▶ **What you will do**
Write out every line below that contains "without".

***** Raw data *****

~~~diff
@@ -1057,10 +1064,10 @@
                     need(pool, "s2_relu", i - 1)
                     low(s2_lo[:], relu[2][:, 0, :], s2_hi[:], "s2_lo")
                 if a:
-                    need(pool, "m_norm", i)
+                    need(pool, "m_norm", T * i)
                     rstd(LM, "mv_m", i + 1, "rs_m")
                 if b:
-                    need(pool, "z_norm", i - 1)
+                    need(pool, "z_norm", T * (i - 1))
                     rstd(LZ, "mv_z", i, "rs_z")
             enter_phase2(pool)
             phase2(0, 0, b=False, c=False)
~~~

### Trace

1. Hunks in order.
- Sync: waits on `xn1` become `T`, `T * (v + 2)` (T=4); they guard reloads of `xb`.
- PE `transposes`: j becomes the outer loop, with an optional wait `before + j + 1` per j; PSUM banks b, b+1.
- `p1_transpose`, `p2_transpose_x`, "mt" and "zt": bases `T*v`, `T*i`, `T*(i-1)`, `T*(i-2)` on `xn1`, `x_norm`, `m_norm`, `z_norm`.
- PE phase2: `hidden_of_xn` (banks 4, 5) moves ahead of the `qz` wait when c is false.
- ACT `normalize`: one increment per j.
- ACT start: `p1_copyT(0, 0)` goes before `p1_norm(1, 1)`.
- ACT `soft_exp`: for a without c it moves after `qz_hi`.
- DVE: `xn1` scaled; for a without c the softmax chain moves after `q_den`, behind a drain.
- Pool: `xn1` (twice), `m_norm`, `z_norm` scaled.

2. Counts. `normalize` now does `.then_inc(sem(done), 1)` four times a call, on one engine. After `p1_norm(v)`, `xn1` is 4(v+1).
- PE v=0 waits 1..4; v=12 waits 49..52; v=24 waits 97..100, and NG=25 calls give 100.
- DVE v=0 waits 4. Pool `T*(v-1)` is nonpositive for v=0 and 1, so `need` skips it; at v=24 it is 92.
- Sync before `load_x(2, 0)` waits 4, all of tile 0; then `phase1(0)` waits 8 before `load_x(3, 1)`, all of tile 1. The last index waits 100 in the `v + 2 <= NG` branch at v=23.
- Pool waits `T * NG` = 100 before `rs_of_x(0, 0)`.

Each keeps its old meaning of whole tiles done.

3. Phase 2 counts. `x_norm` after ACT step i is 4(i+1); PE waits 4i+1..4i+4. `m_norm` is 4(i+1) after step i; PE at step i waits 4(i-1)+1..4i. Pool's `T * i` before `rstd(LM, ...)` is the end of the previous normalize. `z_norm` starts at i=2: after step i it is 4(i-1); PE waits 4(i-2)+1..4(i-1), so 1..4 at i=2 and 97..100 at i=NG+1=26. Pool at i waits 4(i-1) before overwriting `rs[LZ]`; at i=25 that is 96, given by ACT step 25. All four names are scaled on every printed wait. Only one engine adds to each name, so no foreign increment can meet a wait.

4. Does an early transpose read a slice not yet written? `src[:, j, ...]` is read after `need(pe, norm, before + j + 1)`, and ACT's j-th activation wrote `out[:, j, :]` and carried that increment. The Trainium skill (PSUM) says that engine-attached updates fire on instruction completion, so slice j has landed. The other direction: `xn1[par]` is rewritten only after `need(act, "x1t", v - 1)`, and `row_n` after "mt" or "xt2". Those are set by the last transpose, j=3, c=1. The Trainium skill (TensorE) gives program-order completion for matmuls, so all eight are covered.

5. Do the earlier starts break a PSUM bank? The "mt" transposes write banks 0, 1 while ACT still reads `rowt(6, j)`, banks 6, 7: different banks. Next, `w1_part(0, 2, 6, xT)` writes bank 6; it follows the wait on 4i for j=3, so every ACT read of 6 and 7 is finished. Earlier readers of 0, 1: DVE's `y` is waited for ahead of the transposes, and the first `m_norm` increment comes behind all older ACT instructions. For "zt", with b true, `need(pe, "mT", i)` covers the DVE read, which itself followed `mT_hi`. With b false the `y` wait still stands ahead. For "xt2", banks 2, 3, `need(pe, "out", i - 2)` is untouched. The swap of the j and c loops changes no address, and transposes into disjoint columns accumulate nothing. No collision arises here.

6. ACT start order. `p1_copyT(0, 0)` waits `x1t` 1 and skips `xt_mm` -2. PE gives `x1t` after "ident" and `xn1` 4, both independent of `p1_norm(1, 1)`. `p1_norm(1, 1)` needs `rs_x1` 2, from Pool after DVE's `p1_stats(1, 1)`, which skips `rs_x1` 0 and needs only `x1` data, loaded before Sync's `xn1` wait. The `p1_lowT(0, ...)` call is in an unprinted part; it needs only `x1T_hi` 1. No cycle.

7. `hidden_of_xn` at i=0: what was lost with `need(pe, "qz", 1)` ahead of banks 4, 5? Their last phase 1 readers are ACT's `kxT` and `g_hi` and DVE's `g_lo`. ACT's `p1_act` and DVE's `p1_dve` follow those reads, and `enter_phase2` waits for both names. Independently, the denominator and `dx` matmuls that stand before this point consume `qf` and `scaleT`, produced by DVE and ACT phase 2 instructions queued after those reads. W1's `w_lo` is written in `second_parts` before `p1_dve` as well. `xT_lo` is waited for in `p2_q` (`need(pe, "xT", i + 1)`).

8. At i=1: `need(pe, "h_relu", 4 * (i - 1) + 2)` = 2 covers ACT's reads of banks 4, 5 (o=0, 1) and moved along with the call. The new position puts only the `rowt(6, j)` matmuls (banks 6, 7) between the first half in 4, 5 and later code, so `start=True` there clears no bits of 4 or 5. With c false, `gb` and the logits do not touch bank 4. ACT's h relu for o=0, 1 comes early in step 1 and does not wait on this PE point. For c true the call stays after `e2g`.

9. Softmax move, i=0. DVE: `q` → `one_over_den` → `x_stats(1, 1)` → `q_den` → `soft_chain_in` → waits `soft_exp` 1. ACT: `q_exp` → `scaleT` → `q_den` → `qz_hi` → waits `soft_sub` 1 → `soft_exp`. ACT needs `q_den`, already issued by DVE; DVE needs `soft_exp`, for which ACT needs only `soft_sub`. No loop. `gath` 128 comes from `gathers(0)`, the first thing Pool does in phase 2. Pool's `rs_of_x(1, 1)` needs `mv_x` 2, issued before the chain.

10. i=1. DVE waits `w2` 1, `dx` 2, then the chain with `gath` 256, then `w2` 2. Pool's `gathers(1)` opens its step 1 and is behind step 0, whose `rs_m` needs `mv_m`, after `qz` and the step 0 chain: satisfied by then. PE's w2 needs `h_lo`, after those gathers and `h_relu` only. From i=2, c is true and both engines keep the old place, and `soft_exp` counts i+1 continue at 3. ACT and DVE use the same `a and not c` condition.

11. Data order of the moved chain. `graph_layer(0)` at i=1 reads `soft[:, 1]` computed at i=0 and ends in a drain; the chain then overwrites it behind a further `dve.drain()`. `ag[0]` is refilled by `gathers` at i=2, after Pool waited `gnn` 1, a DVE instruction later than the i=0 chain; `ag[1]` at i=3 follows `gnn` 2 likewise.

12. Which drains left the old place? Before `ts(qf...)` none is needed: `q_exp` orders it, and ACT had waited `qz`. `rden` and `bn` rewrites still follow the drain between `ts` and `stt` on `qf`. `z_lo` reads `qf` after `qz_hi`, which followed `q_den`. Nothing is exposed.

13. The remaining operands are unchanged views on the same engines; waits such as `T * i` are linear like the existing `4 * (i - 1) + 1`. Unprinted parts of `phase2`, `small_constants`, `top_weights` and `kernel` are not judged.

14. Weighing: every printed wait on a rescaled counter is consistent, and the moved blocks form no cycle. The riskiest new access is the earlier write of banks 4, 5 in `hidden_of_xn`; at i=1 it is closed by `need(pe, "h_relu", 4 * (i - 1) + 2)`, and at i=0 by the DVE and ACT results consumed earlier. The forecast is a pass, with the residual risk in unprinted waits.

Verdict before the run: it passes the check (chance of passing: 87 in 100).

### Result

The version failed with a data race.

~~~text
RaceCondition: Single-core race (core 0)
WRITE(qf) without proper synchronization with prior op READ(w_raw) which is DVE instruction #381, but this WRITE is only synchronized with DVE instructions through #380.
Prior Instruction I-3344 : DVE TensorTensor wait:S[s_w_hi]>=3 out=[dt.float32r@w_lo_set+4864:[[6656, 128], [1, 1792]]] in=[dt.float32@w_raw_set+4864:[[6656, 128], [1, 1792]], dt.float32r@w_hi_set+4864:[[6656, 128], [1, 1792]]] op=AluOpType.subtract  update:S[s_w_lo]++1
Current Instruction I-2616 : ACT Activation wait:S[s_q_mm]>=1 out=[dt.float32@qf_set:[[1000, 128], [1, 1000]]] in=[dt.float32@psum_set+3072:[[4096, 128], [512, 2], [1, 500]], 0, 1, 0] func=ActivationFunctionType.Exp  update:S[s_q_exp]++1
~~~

*****

▶ **Task output**
- ACT `soft_exp`: for a without c it moves after `qz_hi`.
- DVE: `xn1` scaled; for a without c the softmax chain moves after `q_den`, behind a drain.
WRITE(qf) without proper synchronization with prior op READ(w_raw) which is DVE instruction #381, but this WRITE is only synchronized with DVE instructions through #380.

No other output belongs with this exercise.